Hymns and Psalms: a Methodist and ecumenical hymn book
- Cover of Hymns and Psalms
- Language: English
- Subject: Religious sheet music/hymnal and Christian liturgy
- Publisher: Methodist Publishing
- Publication date: 1983
- Publication place: United Kingdom
- Media type: Print (hardback)
- ISBN: 9780946550012 (full music edition)
- Website: Hymns and Psalms at Methodist Publishing

= Hymns and Psalms =

1983 Methodisthymnal

Hymns and Psalms was the primary hymnbook of the Methodist Church of Great Britain from 1983 until 2010. The hymnbook was first published by the Methodist Publishing House in 1983, to replace the Methodist Hymn-Book, which was published soon after the unification of the Methodist Church in 1933.

The book's full title is Hymns and Psalms: A Methodist and Ecumenical Hymn Book, reflecting a degree of participation by many Christian denominations in its creation and a desire "to build from accepted denominational traditions towards a richer sharing of ... diverse interests and ... common heritage".
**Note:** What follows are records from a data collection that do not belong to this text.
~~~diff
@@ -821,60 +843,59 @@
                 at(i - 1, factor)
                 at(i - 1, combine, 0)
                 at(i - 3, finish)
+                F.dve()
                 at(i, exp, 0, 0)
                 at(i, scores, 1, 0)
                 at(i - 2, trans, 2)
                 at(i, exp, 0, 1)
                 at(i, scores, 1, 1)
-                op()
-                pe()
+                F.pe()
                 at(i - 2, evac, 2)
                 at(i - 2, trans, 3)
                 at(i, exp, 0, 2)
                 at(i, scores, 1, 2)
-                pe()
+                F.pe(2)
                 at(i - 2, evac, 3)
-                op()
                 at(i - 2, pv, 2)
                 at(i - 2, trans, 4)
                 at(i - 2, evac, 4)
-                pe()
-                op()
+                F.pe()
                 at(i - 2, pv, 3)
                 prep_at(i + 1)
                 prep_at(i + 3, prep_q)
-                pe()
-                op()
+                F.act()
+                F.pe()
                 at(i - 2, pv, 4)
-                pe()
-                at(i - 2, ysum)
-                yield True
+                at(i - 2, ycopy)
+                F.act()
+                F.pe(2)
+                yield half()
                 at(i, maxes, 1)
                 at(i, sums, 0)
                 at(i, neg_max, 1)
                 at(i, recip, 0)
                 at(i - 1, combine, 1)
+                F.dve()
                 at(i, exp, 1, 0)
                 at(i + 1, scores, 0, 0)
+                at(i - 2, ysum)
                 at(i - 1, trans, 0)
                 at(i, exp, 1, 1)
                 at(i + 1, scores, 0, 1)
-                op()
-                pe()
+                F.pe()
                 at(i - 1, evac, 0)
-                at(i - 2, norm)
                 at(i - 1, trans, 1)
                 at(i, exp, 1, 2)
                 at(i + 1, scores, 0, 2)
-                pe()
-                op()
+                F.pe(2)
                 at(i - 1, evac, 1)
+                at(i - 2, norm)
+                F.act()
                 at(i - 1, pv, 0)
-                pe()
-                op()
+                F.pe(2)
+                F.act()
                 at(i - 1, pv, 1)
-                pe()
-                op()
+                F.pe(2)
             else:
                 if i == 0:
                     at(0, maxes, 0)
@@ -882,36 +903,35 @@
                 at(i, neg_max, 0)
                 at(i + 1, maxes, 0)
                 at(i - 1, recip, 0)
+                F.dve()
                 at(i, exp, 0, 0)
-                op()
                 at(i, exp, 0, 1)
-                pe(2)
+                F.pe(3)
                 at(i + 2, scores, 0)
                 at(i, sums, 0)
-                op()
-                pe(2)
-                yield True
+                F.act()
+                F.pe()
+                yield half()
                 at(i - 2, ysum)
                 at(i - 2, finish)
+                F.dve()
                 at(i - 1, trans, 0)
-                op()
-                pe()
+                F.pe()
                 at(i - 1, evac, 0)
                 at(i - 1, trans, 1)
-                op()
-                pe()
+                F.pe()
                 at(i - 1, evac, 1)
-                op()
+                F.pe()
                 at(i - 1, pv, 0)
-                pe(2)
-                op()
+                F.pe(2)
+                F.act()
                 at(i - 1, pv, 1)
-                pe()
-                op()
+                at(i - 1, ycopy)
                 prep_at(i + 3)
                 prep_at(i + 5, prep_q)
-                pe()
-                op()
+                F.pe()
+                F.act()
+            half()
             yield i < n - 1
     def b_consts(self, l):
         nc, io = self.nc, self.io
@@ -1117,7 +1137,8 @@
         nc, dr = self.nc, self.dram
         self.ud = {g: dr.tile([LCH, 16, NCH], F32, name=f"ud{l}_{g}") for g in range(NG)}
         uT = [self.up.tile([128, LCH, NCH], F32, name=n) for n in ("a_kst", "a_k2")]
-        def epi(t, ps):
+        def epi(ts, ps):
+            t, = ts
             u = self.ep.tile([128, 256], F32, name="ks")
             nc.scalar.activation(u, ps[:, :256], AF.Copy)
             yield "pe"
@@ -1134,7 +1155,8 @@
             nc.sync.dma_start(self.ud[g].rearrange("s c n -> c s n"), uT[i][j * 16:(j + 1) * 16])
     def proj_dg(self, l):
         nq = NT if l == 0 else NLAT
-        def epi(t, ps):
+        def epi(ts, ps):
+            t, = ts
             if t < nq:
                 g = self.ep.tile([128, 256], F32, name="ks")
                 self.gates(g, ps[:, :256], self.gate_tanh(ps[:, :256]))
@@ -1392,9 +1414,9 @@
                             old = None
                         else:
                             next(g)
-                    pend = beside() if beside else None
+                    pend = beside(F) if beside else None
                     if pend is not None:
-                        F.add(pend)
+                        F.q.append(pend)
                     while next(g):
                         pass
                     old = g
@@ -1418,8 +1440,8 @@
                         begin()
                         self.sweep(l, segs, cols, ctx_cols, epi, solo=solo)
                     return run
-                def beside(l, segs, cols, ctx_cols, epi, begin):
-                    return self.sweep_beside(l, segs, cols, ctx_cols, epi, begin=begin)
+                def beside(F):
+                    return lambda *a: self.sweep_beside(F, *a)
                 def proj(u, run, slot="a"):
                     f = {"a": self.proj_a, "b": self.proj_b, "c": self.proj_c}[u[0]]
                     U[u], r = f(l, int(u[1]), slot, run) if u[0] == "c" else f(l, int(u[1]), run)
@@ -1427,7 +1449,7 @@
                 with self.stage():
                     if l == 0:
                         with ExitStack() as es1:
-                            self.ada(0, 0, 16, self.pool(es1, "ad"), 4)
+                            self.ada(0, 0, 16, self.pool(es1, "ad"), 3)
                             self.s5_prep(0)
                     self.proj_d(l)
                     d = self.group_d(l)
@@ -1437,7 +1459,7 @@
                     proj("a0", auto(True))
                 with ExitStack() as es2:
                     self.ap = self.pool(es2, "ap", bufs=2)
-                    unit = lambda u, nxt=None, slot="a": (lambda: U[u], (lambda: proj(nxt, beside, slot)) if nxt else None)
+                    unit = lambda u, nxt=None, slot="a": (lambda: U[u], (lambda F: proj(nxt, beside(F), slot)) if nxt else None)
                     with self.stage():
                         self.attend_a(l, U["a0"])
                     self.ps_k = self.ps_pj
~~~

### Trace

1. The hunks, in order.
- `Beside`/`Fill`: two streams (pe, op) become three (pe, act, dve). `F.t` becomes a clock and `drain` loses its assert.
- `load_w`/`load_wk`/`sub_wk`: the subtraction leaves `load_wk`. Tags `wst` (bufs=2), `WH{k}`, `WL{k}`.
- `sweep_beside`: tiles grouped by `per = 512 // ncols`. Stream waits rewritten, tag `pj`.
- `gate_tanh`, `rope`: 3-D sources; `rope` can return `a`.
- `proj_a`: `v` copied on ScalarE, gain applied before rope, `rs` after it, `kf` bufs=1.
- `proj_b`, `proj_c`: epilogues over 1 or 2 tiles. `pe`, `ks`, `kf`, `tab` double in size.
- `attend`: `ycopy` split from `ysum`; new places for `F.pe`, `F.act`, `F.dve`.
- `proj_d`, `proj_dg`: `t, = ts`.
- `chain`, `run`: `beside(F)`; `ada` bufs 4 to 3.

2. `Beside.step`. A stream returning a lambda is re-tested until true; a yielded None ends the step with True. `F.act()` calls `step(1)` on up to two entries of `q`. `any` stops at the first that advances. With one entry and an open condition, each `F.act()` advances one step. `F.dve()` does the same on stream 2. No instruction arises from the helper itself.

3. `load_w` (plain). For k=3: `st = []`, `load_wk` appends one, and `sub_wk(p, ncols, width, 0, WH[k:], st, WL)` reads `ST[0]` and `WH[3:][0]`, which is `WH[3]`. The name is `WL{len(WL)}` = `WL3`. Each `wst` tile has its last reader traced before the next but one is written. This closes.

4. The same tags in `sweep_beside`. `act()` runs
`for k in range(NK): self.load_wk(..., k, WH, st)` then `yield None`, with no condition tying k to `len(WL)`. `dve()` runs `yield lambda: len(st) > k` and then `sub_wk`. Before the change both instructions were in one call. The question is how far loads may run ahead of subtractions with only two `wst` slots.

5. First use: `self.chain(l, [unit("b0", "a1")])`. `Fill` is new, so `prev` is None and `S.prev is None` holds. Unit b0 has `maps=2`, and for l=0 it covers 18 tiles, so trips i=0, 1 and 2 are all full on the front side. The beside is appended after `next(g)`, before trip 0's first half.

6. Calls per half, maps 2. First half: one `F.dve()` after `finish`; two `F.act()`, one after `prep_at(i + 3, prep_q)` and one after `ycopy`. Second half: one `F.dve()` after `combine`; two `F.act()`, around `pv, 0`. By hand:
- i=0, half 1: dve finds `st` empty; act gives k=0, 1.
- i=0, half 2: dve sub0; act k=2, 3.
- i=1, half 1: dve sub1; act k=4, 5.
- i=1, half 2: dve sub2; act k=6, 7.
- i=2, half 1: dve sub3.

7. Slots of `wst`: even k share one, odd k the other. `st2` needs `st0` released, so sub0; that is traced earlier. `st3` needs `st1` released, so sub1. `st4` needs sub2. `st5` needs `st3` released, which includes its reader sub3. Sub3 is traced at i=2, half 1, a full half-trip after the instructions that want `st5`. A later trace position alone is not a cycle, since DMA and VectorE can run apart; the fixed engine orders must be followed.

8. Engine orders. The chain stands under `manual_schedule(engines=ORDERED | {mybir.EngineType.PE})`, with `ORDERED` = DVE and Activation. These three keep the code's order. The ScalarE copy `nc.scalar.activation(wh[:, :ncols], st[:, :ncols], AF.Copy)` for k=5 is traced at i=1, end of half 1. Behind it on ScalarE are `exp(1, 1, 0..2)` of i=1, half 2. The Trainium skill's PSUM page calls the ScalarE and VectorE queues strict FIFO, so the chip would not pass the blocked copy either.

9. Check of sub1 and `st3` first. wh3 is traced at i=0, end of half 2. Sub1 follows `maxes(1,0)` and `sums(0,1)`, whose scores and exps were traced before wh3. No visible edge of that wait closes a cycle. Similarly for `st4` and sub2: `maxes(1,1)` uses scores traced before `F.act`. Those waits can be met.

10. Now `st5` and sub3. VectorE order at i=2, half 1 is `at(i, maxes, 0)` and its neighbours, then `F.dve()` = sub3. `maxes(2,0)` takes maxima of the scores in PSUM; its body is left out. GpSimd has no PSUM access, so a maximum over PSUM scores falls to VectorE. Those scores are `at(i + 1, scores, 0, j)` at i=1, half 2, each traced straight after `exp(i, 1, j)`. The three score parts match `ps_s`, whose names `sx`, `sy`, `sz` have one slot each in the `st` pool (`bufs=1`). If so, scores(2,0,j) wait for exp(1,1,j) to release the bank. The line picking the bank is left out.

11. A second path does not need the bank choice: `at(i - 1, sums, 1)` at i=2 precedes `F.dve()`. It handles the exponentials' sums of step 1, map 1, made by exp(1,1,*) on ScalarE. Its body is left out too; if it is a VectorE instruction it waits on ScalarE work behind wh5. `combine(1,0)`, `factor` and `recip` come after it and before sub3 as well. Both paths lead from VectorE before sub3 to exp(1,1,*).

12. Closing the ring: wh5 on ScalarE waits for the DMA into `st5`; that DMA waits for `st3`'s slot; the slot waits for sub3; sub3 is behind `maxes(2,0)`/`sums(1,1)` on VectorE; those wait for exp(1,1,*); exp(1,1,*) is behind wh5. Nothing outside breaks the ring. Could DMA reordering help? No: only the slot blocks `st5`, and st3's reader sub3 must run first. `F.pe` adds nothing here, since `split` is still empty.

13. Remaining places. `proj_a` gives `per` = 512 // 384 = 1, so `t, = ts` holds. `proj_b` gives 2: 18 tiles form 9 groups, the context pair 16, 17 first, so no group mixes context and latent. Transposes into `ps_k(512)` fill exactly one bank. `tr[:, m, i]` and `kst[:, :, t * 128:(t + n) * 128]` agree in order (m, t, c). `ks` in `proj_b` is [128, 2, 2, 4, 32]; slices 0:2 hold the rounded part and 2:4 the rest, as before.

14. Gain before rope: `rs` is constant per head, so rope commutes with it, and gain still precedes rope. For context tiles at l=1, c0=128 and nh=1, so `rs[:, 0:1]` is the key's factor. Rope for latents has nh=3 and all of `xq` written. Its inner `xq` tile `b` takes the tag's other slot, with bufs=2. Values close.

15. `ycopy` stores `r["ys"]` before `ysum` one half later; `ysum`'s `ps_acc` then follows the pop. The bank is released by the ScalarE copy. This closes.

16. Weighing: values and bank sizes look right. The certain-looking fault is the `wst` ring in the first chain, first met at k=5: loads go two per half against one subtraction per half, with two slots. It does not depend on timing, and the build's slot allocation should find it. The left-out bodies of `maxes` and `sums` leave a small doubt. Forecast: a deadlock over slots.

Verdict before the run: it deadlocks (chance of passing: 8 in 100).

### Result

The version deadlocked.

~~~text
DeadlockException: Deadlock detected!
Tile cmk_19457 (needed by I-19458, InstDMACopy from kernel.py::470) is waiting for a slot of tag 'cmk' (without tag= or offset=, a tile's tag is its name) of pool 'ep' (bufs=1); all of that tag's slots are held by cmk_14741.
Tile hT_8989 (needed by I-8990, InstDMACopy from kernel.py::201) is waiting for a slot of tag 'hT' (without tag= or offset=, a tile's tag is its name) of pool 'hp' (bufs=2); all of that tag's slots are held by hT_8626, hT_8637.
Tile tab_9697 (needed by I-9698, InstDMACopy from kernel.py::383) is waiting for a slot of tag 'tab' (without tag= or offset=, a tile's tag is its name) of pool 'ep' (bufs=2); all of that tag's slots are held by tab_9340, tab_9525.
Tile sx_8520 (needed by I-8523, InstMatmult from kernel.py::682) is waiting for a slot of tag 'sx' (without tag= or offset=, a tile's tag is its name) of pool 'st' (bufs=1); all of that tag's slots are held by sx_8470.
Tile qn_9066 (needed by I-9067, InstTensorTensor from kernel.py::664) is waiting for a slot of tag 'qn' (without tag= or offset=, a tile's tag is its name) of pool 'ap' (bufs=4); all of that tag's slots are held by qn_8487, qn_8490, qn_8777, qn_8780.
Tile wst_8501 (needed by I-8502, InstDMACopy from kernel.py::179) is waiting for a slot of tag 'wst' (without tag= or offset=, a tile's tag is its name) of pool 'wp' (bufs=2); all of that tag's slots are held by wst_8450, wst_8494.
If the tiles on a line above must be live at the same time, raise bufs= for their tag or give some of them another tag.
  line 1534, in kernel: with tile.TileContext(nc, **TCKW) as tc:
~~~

The decision to produce a new hymnbook was taken at the Methodist Conference of 1979, and the new book was authorised for use in all Methodist Churches in the Connexion at the 1982 Conference in Plymouth.

The hymns are presented in three sections, covering, respectively, God's Nature, God's World and God's People, followed by a selection of Psalms and canticles. Of the 823 hymns, over 150 were written by Charles Wesley (1707–88), brother of John Wesley, the founder of Methodism. Isaac Watts also has a significant number of hymns included. The most represented hymn writer of the 20th century is Fred Pratt Green (1903–2000), who has 27 hymns included.

Hymns and Psalms remains an authorised part of the Methodist hymnody and is still in active use within the Methodist Church, although the Methodist Conference Faith and Order Committee has also released a successor hymn book, Singing the Faith, which was approved at the 2010 Methodist Conference and published in 2011.